The availability of Big Data technology has led to the emergence of a new community, Data Scientists, engaged in unlocking the value of this data. The Bay Area is a hotbed for data science, but its relevance and impact is global. If the Industrial Revolution strengthened the muscular and skeletal systems of the global economy, the Internet of Things is ready to do the same to the economy’s brain and nervous system. Many smart devices already exist — smart energy meters, sensors on car and plane engines. The challenge comes in connecting these devices and the data they produce to accelerate insights and action.
Data scientists have built upon the basic methodology of analytics to take into account the increasing complexity of our problems and capabilities of our tools. Annika Jimenez, who leads the Data Science team here at Pivotal, has talked about eight steps of value creation from data in her Disruptive Data Science blog post. In my new white paper, The Eightfold Path of Data Science, I take an in-depth look at the data science practices that are part of this process of value creation.

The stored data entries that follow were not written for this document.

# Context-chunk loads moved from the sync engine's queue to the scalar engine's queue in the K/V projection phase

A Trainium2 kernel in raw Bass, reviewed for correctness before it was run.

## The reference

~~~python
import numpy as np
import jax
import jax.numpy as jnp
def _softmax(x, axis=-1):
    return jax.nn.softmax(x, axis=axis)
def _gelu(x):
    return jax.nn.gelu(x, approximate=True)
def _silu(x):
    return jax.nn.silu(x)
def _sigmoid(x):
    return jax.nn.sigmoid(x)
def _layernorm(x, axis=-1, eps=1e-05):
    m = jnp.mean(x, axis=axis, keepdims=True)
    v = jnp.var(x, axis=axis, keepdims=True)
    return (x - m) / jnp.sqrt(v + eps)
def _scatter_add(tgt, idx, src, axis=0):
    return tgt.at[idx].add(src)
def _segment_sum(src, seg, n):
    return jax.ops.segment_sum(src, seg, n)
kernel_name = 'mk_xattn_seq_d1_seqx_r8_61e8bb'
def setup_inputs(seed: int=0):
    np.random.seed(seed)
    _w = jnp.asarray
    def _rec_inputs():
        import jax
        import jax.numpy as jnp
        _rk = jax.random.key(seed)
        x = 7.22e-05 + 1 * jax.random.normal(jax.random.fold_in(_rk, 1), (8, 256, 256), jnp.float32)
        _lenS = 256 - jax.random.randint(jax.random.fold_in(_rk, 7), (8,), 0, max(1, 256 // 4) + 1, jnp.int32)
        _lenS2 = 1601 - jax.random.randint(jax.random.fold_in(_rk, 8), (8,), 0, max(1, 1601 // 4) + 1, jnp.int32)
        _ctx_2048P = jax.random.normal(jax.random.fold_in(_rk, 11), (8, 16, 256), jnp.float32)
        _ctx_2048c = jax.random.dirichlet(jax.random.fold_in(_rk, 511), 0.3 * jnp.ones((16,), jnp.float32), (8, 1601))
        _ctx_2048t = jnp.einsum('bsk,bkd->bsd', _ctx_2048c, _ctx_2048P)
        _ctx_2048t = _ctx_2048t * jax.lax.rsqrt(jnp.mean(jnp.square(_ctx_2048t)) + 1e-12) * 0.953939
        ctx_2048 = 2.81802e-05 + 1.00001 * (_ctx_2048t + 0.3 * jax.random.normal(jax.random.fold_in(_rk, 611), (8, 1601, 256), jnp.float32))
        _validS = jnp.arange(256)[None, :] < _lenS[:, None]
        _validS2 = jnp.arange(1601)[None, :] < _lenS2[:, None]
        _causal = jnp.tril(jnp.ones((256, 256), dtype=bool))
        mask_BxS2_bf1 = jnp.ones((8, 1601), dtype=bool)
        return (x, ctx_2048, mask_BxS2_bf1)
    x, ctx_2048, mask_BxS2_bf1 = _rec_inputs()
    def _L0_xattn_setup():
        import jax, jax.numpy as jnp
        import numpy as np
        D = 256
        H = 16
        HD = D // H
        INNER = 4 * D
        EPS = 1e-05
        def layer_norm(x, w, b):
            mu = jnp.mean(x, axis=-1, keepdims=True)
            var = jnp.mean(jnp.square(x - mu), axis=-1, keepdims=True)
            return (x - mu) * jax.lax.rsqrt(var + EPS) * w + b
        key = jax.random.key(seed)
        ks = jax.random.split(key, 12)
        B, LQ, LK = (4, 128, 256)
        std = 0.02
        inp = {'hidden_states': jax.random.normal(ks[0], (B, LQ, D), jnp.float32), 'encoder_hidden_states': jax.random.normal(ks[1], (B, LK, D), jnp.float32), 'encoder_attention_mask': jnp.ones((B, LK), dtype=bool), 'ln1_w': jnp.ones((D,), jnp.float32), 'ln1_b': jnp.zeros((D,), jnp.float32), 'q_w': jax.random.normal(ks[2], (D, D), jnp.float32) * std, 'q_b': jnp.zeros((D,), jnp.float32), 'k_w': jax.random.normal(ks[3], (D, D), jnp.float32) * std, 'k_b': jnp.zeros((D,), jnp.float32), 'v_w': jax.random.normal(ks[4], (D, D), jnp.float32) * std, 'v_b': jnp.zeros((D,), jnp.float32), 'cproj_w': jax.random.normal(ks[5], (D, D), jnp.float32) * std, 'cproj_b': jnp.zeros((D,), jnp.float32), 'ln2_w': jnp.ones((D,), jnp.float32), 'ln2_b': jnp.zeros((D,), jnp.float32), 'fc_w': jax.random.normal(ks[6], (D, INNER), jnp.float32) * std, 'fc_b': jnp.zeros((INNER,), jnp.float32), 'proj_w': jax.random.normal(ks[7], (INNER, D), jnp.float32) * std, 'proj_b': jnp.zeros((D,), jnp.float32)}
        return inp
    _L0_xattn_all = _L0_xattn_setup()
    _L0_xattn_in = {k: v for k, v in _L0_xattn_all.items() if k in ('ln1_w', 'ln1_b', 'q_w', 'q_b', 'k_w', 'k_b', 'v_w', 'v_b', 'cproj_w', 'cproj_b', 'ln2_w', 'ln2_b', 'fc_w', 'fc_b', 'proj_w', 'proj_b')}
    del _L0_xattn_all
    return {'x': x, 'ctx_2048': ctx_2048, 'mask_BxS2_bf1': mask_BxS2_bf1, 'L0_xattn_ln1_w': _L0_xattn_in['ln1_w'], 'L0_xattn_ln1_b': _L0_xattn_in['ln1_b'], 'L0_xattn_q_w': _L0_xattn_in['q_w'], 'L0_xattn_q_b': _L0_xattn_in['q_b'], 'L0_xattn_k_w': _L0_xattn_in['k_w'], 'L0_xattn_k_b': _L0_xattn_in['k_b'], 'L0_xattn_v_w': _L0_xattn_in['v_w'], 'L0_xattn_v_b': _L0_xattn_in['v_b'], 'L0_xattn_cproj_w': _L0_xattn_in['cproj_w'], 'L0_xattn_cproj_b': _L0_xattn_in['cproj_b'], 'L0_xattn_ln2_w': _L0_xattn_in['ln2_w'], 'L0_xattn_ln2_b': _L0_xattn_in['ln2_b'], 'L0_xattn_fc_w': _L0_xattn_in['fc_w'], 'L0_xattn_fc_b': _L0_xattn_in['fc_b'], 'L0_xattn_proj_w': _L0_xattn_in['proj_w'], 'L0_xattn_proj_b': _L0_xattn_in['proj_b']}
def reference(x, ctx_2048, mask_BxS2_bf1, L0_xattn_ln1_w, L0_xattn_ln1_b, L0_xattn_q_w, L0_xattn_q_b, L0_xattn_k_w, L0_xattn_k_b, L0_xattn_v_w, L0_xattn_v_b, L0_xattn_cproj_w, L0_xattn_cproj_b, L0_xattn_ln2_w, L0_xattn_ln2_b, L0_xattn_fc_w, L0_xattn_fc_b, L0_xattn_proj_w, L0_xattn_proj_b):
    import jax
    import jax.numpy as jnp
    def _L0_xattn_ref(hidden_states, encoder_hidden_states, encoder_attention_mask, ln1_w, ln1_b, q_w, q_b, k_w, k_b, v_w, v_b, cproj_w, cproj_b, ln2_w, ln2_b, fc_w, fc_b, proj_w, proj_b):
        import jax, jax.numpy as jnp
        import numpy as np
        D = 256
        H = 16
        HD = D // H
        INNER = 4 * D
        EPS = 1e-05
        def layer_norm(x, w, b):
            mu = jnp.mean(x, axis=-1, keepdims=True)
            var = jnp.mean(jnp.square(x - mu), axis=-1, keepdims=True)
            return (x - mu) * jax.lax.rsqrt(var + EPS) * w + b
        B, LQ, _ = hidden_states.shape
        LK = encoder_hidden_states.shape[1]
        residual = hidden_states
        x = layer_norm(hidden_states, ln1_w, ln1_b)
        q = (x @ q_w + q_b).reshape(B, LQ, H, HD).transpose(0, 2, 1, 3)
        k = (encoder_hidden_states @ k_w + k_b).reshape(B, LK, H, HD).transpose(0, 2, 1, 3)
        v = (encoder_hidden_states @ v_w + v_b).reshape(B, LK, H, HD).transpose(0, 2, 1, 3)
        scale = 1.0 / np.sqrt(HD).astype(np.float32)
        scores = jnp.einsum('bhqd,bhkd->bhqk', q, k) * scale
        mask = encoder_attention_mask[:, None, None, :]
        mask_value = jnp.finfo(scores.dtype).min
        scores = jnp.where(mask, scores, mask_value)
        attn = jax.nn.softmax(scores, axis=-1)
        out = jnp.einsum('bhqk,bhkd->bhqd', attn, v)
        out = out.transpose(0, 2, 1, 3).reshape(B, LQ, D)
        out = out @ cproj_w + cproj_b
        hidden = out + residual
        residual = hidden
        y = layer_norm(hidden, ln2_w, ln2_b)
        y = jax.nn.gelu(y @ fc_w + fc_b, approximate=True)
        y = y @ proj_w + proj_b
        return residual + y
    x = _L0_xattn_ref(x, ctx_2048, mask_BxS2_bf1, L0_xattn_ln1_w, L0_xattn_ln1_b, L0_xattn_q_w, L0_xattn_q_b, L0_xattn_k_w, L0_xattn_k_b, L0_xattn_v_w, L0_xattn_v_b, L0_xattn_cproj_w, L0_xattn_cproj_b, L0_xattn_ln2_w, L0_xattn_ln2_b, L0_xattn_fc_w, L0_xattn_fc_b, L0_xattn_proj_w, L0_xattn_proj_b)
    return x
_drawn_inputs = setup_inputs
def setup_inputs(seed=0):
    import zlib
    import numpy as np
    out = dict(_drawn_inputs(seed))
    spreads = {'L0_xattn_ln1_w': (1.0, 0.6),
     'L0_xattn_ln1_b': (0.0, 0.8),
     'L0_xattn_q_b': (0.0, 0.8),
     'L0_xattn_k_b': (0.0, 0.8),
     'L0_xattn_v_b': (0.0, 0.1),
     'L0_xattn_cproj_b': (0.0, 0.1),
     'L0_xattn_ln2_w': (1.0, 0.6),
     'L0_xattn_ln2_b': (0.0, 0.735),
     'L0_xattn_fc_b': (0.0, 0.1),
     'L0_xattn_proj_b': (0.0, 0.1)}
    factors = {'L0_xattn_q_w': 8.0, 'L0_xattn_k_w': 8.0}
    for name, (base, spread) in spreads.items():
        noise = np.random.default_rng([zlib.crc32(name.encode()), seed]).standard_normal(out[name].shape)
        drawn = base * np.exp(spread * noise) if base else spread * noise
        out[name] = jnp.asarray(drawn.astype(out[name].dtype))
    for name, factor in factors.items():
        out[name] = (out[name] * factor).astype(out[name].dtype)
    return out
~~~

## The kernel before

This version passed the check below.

This blog post serves as an introduction to the eight-fold path to successful data science projects. Much more detail on these four phases and four differentiating factors, as well as relevant use cases, can be found in my white paper.
Phase 1: Problem Formulation – Are you solving the right problem?

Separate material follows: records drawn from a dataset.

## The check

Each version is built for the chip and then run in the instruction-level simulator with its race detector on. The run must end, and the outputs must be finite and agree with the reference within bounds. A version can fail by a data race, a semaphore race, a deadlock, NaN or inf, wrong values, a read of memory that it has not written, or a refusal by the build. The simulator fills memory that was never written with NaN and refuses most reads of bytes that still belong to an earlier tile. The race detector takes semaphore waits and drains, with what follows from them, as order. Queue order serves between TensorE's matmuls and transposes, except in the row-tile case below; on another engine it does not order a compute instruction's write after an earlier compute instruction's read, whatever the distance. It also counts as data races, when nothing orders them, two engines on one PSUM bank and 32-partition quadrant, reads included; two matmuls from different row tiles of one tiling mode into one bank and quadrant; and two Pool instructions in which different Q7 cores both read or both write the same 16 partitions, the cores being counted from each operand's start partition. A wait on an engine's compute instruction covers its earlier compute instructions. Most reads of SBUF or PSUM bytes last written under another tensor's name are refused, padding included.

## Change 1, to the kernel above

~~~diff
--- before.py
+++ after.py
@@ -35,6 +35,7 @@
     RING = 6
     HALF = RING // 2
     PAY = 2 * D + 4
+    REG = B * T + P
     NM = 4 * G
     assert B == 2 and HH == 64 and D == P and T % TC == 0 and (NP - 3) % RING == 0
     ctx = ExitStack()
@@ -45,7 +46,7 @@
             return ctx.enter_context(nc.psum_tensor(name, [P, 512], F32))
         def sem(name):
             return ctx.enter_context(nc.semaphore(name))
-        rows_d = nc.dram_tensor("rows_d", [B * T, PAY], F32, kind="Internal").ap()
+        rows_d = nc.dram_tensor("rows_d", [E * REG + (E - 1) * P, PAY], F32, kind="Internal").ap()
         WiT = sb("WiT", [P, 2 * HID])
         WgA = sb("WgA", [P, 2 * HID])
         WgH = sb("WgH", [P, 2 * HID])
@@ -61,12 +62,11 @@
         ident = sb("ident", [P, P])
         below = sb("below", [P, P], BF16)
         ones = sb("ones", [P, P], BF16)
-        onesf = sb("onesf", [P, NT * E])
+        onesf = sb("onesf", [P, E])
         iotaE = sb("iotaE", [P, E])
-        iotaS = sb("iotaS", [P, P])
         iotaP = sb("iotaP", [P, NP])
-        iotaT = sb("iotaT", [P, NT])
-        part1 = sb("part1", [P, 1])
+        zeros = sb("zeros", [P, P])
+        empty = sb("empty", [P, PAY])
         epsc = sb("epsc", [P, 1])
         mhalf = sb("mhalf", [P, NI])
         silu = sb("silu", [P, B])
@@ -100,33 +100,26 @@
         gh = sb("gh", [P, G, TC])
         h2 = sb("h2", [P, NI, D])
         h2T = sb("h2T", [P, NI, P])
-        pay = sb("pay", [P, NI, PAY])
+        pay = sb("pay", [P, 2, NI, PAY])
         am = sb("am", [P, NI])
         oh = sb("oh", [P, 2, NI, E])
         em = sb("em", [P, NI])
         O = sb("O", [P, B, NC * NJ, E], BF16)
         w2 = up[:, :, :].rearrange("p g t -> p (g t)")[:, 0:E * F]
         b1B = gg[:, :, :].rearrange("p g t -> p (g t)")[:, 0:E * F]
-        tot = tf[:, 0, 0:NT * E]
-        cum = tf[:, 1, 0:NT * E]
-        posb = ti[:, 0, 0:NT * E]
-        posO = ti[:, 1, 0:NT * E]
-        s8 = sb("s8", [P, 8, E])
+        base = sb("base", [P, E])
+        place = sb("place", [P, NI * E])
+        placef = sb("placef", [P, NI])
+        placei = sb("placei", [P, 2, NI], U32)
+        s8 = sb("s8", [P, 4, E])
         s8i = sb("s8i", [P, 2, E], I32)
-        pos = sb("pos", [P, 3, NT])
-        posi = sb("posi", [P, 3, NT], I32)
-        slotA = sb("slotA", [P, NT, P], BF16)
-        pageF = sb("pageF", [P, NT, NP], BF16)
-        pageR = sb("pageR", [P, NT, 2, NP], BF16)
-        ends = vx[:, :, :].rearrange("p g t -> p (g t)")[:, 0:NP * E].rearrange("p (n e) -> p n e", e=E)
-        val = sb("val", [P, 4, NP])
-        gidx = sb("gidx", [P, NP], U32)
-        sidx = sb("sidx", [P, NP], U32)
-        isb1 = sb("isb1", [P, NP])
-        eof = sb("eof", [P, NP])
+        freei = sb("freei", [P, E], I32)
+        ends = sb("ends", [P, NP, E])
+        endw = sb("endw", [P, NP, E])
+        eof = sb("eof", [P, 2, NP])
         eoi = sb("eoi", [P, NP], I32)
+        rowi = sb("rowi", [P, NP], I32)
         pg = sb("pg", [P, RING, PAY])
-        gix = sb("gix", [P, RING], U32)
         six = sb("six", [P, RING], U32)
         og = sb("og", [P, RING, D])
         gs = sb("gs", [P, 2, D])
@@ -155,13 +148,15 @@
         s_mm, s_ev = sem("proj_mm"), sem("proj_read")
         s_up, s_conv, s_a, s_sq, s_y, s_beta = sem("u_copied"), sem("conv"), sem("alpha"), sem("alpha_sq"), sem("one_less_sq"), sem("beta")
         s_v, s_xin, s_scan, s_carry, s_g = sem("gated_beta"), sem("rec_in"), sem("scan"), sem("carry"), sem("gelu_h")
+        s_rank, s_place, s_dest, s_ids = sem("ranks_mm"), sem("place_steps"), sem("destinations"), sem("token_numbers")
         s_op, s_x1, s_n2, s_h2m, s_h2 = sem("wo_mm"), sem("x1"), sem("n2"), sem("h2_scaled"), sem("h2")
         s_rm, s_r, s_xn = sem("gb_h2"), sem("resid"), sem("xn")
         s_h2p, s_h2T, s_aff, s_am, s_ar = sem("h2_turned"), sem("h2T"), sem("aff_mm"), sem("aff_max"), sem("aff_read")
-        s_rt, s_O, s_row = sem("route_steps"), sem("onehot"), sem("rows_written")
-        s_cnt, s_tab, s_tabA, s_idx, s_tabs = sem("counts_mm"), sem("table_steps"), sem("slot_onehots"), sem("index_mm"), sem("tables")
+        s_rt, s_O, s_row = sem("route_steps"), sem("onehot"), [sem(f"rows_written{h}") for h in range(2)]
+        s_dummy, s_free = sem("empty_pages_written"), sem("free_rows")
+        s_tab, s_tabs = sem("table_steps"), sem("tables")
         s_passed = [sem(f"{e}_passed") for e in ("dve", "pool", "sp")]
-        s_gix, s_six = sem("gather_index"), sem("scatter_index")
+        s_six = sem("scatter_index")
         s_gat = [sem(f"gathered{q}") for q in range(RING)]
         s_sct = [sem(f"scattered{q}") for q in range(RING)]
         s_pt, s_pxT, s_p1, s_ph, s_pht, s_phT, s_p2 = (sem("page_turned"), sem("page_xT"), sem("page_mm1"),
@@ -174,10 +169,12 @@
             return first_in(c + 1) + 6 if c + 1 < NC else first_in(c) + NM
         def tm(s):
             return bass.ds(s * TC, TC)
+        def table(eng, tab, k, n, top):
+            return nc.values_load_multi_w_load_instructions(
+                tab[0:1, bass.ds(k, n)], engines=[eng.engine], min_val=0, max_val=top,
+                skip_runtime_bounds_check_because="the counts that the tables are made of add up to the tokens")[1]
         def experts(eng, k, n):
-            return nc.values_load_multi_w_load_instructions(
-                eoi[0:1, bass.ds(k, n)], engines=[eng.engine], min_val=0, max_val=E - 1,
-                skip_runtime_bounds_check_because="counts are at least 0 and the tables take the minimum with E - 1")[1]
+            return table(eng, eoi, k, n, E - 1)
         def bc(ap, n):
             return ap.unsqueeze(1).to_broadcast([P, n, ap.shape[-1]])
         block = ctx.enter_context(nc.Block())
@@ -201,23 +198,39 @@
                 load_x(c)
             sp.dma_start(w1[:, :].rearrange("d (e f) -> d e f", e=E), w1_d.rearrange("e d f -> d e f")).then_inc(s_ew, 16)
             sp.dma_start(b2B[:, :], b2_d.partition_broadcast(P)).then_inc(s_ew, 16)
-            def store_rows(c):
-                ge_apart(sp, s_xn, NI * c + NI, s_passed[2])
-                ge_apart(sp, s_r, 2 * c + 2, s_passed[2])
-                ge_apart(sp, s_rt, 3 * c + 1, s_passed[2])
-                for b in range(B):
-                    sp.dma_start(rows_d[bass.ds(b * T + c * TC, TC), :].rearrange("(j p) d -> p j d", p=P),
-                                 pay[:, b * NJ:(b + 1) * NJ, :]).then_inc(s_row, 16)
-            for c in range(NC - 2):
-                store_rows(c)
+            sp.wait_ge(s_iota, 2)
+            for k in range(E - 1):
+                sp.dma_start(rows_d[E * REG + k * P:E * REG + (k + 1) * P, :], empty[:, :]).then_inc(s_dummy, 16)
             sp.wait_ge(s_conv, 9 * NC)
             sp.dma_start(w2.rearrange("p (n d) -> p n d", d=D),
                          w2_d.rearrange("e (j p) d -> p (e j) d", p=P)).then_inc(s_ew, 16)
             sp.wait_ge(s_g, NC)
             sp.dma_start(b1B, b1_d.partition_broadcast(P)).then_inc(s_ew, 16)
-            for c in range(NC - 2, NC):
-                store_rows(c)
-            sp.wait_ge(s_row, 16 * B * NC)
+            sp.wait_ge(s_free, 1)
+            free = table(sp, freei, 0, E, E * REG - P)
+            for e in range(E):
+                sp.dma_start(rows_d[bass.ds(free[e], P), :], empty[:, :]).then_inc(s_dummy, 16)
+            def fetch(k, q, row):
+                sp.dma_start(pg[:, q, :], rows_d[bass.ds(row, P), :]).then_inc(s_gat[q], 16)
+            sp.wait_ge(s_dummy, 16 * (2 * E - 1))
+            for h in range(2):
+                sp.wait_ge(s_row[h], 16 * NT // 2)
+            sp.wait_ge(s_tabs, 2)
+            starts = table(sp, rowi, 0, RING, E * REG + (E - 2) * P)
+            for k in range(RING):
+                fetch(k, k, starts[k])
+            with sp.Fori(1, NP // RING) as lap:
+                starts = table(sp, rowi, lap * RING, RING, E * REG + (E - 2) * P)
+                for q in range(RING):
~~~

We could simply improve existing analytics processes with these new technologies like building a better churn model using social networks information and applying it faster. But the big opportunities lie in harnessing the new data and capabilities at our disposal to formulate new problems like making an oil drilling platform smart so that we can increase efficiency and prevent accidents.
Phase 2: Data Step – Do you have the right feature-set?
This is step encompasses a number of key questions: What are the data sources that are available to us inside and outside the organization? What are the variables that we will use for our analysis? This is a very important and foundational step. We come up with a few thousand variable candidates from Call Data Records of a telco that have to be tested for statistcal significance.
Phase 3: Modeling Step – Deploy the right algorithms to uncover causal links.
The modeling step is where we identify patterns among our features, using various statistical and machine learning techniques and the ever-growing set of algorithms available today.
Phase 4: Application – This is where we finally solve the problem.
The potential applications of these insights are numerous: they might inform a decision support tool, or a control system that acts based on the patterns we have uncovered. In many cases, the insights serve multiple applications.
The four differentiating factors are principles that we need to keep in mind as we go through the aforementioned four phase process. They are:
1) Technology selection
There are numerous very powerful technologies for tackling various types of problems, and any single data science project might require several such technologies. It is crucial that we select an open and flexible platform such as Pivotal HD, one which allows us to leverage all the technologies we need, without having to move the data.
2) Creativity
There is ample room for creativity in all of these steps. While designing a project, determine opportunities to be creative, and do something that hasn’t been done before.
3) Iterative approach
We also keep our projects iterative, with a meeting at the completion of every phase described above. Here we show our results and solicit feedback from the stakeholders that we incorporate.
4) Building a narrative
Finally, the human element remains important in the process of building a story, a narrative that makes sense of all these steps. Whether performing data science internally or for a customer, it is very important that you are able to explain what you have done to your stakeholders, and how it is helpful.
This is a very exciting time to be involved in data science. What I have outlined here, and detail in my white paper, is an emerging process for data science, which remains a new field certain to evolve as data scientists work on an increasing variety of problems and innovate in small garages and large companies.